You: "I'd like to look at how you manage change in the organisation. What changes have you made as a business, say, over the last 12 months?" Auditee: "We have made some strategic changes, the main one being that we no longer manufacture our own products in house." You: "That sounds like quite a significant change. What has been the impact of that?" Auditee: "We now mainly sell other manufacturers' products, under their brand names, and have outsourced manufacture of our own brand products to one of our suppliers. Unfortunately, we had to make six members of our staff redundant. This represents about 20% of our workforce, so this has been quite a challenging time." You: "I'm sure. What were the reasons for making the change?" Auditee: "Our manufacturing section was a small operation, and we struggled to cope with fluctuations in demand. During busy periods, we found it hard to meet lead times, and in quiet periods we had staff with little to do. This was having an impact on customer satisfaction and meant we had to charge premium prices that made our product uncompetitive." You: "How did you go about the change?" The auditor asks to speak to the purchasing manager about the selection of the subcontractor to manufacture the company's own brand products.
You: "How did you choose a supplier to manufacture your products?"
Auditee: "We have had a long-term relationship with a supplier ABC Ltd - we gave them our design drawings, got them to complete a supplier questionnaire and run a couple of trial batches for us. We were happy with the result and we have used them ever since." ISO 9001:2015, clause 8.4.1 outlines situations when controls need to be applied to externally provided processes, products and services. Which one of the following situations is applicable to this scenario?

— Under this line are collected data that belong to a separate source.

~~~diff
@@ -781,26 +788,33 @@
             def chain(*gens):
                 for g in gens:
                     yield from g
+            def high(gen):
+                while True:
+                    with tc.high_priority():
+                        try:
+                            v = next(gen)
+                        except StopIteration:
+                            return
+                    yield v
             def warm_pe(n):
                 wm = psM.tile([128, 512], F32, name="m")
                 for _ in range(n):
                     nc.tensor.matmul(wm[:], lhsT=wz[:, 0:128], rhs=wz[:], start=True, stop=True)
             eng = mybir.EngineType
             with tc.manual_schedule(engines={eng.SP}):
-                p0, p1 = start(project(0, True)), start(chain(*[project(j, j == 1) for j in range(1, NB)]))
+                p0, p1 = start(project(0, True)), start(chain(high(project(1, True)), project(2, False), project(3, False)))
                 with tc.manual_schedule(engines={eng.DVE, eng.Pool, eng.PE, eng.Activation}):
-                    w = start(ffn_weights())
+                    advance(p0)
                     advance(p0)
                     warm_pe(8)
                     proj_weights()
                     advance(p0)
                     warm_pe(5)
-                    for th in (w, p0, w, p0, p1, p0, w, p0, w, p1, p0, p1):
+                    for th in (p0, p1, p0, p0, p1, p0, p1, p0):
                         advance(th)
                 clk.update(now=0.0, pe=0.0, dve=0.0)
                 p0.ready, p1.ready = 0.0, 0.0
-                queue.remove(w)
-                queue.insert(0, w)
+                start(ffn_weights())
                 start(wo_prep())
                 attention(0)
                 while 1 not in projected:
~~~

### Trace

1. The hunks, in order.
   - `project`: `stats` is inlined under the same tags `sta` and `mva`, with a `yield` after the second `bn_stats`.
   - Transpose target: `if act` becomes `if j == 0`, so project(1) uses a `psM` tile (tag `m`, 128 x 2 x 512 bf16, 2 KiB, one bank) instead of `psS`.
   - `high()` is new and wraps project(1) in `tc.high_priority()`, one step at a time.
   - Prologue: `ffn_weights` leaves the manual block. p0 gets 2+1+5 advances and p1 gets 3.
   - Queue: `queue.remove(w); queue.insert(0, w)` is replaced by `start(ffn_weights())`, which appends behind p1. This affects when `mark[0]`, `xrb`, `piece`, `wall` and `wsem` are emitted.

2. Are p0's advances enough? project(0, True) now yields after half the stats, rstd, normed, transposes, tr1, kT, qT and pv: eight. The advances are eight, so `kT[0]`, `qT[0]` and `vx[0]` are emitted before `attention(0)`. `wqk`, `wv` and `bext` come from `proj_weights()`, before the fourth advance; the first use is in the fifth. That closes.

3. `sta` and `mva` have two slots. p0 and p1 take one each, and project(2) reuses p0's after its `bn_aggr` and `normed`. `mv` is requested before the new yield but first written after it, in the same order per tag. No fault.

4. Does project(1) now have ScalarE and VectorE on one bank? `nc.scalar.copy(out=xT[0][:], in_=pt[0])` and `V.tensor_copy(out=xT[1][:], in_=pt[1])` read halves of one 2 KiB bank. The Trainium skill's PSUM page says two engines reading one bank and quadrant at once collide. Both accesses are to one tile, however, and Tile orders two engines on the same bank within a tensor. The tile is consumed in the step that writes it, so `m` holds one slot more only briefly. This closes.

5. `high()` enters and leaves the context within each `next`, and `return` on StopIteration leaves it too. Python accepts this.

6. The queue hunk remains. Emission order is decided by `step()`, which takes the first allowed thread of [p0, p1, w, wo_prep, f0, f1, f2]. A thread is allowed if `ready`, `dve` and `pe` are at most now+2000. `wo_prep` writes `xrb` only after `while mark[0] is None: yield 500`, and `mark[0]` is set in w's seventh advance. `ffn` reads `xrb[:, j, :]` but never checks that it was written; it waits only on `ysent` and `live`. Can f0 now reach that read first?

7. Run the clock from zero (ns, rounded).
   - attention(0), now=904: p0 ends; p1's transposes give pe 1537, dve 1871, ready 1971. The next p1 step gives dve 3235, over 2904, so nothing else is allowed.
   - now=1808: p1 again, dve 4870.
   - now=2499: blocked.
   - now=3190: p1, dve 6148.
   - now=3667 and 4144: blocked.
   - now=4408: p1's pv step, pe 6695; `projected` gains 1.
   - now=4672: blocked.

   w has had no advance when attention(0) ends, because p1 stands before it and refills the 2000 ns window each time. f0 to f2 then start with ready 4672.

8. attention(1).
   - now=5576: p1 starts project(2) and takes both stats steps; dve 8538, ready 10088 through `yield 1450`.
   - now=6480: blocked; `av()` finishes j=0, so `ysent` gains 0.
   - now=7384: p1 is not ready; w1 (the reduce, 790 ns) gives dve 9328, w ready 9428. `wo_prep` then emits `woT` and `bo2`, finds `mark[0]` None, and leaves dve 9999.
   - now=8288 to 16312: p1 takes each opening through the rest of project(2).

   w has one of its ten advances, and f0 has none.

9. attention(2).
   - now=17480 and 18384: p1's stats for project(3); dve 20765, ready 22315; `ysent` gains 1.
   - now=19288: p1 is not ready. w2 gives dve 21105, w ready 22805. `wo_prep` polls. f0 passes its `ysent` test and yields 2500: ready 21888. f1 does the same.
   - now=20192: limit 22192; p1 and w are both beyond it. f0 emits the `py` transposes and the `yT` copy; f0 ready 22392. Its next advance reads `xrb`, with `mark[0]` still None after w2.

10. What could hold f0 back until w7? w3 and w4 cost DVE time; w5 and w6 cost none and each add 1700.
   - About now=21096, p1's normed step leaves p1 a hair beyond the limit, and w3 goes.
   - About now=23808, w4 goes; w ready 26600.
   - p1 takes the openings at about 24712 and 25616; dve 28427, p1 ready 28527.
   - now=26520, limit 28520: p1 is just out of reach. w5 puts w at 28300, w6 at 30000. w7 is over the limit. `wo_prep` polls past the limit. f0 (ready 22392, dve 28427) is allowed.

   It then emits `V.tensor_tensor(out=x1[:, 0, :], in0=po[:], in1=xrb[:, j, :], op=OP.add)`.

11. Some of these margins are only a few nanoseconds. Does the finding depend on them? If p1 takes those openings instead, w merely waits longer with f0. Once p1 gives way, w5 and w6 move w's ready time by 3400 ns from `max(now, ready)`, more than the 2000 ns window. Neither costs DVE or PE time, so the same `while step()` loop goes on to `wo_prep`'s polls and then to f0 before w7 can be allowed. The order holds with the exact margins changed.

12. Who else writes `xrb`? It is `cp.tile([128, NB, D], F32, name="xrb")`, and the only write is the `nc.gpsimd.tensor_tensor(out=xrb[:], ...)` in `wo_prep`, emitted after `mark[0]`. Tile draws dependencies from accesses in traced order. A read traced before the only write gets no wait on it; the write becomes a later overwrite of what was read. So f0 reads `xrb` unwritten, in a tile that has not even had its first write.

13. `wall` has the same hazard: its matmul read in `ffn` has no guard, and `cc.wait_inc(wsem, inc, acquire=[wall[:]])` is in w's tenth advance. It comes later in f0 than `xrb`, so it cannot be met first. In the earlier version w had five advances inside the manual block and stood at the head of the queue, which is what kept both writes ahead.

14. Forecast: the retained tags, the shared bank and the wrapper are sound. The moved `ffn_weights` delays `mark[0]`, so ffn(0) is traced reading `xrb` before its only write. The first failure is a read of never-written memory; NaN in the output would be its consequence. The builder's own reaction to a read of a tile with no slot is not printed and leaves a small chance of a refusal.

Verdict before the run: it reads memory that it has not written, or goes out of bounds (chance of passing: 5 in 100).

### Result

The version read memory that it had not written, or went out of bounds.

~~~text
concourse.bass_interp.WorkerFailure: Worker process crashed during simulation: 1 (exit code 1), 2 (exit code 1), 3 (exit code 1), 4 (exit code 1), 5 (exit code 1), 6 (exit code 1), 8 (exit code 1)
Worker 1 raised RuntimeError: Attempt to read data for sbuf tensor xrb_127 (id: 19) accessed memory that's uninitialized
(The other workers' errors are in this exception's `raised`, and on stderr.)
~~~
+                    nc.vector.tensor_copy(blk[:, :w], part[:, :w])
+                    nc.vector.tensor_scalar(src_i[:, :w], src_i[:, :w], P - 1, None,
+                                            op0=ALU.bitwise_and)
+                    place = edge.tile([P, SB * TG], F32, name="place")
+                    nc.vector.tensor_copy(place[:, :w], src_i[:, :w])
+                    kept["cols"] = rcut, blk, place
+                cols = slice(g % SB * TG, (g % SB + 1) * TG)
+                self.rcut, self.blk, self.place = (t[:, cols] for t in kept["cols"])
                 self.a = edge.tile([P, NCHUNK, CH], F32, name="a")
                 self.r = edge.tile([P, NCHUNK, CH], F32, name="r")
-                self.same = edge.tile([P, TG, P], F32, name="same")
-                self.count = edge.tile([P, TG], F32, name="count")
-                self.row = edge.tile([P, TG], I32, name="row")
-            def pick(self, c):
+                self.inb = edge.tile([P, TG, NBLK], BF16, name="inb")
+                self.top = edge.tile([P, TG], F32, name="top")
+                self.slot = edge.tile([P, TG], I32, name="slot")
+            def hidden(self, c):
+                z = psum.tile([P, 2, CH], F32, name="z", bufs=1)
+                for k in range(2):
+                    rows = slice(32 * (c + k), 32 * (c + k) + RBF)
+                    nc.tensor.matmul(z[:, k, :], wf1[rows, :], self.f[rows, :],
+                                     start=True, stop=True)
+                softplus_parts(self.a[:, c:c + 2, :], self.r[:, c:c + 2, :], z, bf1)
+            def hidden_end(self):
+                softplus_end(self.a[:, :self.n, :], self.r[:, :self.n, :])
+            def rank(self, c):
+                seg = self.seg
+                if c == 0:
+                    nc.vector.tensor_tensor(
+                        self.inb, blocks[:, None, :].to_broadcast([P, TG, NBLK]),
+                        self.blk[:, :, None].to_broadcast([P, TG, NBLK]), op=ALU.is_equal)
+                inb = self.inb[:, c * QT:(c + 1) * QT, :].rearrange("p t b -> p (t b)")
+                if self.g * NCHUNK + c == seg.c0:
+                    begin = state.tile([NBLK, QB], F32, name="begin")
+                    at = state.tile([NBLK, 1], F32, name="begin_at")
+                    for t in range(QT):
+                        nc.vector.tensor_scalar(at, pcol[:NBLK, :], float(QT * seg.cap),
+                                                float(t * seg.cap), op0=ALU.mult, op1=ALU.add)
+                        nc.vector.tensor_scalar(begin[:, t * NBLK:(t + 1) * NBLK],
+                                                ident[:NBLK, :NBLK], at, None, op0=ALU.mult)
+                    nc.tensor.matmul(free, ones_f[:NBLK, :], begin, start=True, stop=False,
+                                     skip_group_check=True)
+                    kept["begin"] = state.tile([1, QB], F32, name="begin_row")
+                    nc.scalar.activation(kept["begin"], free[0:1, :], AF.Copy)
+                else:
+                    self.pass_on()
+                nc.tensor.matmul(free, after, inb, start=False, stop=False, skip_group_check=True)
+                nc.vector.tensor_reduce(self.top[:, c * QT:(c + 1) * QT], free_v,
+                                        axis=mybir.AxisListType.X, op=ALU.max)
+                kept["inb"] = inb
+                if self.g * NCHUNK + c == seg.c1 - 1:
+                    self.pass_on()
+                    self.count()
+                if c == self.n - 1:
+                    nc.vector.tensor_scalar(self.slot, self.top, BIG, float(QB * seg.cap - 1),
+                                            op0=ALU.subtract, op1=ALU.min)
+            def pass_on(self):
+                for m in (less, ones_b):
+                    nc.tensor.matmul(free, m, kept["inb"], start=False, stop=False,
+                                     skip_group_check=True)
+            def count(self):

- A. Products and services are provided directly to the customer(s) by external providers on behalf of the organisation.
- B. A process or part of a process is provided by an external provider as a result of a decision by the organisation.
- C. Raw materials from external providers are intended for incorporation into the organisation's own products.
- D. Products and services for which the customer(s) supplies materials
Answer: B
Explanation:
According to the ISO 9001:2015 standard, clause 8.4.1 requires organizations to ensure that externally provided processes, products and services conform to requirements. Controls must be applied to externally provided processes, products and services when:
The products and services are intended for incorporation into the organization's own products and services.
They are provided directly to customers by the external provider on behalf of the organization.
A process, or part of a process, is provided by an external provider as a result of a decision by the organization.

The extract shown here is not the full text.